McCains had informed its suppliers last month that it would not use GM crops following growing opposition from North American consumers.

A spokeswoman for the UK Consumers Association said it was vital to make sure that what had happened in Canada must not be repeated in the UK.

But it would be impossible to police companies fully, other than by taking products off the shelf and testing, she said. “But tests are expensive so they cant do this to everything.”

There are already concerns in the UK that GM ingredients could be reaching the supermarket shelves and bypassing labelling requirements, claimed the association.
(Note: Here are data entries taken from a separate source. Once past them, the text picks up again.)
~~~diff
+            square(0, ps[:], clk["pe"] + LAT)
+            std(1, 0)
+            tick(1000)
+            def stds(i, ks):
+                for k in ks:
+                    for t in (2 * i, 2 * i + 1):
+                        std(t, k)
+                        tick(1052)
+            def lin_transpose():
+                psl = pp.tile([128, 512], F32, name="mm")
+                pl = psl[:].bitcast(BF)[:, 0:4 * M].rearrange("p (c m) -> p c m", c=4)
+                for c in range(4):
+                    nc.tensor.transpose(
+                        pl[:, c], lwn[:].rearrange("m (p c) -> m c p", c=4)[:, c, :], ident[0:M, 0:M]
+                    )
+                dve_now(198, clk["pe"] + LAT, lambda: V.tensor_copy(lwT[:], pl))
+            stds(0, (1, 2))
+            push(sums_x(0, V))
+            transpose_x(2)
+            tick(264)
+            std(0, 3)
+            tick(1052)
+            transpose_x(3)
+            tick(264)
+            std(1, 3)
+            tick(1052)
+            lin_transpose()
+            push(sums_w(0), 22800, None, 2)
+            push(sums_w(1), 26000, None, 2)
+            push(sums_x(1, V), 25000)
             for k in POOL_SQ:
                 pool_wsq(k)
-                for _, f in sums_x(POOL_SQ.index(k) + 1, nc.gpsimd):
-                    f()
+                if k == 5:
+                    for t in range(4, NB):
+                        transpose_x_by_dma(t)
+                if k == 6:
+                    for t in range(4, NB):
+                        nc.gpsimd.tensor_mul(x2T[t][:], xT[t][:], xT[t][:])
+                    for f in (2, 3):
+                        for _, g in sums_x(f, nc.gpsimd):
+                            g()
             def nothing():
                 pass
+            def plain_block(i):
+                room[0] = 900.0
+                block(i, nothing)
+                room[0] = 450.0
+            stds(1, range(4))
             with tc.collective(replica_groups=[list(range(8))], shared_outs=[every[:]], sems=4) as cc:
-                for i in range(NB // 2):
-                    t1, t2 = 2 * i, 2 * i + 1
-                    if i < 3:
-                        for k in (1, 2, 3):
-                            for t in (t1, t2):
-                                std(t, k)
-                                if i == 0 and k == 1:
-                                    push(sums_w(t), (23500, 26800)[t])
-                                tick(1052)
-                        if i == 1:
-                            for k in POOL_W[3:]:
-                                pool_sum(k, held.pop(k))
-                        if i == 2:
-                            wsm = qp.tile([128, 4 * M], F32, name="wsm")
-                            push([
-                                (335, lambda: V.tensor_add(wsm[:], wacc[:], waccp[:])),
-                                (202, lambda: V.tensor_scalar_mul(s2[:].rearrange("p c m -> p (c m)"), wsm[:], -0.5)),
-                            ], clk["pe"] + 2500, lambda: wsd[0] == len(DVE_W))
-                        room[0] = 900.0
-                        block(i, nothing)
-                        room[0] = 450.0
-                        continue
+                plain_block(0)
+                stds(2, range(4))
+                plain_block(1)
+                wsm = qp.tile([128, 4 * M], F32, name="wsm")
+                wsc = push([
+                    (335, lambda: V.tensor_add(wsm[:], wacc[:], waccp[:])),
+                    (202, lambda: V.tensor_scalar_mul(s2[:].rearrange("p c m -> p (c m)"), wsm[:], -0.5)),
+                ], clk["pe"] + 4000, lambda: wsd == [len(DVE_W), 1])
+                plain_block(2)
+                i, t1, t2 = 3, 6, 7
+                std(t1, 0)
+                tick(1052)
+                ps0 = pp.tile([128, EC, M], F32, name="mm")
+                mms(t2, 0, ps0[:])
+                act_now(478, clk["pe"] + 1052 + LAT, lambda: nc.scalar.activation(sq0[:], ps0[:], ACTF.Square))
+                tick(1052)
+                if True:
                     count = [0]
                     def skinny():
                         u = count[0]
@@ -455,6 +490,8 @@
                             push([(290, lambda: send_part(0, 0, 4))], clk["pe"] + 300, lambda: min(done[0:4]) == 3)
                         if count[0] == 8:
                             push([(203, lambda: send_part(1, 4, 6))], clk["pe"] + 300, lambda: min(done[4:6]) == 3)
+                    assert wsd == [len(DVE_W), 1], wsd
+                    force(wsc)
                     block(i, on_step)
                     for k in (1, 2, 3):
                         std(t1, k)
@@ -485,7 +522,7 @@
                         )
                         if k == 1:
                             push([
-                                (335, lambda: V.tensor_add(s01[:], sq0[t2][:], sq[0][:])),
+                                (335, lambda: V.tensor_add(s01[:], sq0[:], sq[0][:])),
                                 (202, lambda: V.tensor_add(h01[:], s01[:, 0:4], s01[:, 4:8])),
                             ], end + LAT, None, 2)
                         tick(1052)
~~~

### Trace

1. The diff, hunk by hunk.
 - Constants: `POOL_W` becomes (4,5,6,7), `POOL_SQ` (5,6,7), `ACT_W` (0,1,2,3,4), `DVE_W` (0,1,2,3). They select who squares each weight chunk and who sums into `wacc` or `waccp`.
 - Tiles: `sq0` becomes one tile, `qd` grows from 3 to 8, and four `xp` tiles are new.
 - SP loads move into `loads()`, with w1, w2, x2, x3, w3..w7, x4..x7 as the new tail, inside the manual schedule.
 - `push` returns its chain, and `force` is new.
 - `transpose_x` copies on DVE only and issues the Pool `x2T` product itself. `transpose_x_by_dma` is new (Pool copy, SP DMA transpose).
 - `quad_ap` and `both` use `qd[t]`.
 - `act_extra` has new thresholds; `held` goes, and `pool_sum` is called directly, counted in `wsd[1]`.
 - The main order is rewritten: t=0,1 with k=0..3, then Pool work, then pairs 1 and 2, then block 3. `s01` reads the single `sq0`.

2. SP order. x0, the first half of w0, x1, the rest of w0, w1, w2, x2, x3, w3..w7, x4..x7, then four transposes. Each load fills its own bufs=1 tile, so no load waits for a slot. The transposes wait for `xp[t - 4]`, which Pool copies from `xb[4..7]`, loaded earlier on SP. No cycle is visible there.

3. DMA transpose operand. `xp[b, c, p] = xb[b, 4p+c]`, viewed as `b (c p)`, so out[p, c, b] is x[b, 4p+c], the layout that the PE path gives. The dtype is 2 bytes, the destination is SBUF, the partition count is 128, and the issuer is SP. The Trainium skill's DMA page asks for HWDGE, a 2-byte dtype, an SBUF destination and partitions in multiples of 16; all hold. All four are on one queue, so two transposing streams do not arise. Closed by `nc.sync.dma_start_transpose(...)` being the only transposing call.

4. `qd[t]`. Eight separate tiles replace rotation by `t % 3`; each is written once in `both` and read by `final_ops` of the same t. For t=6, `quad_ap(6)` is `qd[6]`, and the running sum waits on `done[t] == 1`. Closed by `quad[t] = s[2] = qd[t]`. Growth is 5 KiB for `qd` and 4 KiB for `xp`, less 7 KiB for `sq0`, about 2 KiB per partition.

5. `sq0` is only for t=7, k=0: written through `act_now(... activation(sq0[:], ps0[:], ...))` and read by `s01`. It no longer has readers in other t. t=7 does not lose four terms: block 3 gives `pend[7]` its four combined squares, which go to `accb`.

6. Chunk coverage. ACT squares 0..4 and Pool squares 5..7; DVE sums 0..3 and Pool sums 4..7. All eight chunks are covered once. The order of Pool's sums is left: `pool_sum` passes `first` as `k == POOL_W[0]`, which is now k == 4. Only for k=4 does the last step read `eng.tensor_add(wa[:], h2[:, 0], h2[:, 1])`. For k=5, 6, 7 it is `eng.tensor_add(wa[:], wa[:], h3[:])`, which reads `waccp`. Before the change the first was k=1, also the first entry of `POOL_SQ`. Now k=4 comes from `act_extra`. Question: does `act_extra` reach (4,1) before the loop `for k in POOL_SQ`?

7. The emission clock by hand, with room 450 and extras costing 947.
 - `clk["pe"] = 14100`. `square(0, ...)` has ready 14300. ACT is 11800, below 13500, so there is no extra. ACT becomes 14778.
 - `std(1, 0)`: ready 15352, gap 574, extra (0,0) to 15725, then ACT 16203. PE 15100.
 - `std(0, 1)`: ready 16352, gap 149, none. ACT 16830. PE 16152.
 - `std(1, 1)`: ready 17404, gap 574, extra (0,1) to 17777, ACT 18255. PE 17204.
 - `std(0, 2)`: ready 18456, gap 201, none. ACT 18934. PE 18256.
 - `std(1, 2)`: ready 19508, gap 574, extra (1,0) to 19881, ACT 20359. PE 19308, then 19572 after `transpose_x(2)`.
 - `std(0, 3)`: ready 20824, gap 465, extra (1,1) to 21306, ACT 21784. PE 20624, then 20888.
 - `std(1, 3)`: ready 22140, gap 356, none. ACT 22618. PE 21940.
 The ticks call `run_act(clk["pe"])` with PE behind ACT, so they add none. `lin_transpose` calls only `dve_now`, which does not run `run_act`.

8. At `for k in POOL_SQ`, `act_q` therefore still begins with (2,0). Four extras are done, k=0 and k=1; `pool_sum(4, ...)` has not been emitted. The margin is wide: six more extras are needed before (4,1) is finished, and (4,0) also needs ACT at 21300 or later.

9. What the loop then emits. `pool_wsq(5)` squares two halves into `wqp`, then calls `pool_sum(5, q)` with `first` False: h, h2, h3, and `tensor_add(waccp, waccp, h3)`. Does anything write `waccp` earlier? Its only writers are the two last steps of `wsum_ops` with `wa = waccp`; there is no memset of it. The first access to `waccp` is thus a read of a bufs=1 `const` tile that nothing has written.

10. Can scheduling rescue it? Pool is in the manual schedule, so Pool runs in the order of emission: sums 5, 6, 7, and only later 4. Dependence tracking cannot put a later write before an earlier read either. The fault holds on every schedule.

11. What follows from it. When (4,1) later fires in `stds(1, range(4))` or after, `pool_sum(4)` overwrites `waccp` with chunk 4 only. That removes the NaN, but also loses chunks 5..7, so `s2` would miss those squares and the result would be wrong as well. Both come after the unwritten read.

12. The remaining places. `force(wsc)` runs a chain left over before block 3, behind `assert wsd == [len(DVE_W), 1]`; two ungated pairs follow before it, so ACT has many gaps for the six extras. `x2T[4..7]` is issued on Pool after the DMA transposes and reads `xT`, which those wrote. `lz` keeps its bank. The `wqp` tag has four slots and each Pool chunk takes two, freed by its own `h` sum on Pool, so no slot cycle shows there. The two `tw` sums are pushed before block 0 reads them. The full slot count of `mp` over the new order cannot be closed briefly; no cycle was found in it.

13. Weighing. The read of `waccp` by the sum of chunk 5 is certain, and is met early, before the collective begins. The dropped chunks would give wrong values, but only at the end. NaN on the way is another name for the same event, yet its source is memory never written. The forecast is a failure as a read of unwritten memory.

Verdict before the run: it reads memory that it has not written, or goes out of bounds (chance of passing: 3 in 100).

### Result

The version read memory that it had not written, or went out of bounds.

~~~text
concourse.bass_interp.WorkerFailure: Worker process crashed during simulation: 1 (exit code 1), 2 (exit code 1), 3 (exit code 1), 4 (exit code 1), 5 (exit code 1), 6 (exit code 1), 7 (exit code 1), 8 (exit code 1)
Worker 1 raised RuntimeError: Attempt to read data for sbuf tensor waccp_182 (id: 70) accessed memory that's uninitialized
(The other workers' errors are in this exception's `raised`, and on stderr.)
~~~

One recent case was brought that honey could be contaminated by pollen from GM crop trials.

But the government does not believe there are any health and safety problems, and no measures have been put in place, she said.

A spokesman for McCain confirmed that GM potatoes had been found in one of its factories, but would not say whether the deliveries were from professed non-GM growers.

The statement was issued following rumours that GM seed has been sold as non-GM following a slump in sales for GM products.

However, for the coming season, growers will be forced to supply non-GM potatoes from seed stock that is certified GM-free.

Leading GM company Monsanto denied that GM seed could be sold as conventional seed because all growers have to sign a contract with the company.

But a spokesman for the company acknowledged that Monsanto has no control after the seed is sold.

GM potato products are banned from supermarket shelves in the UK under EU rules.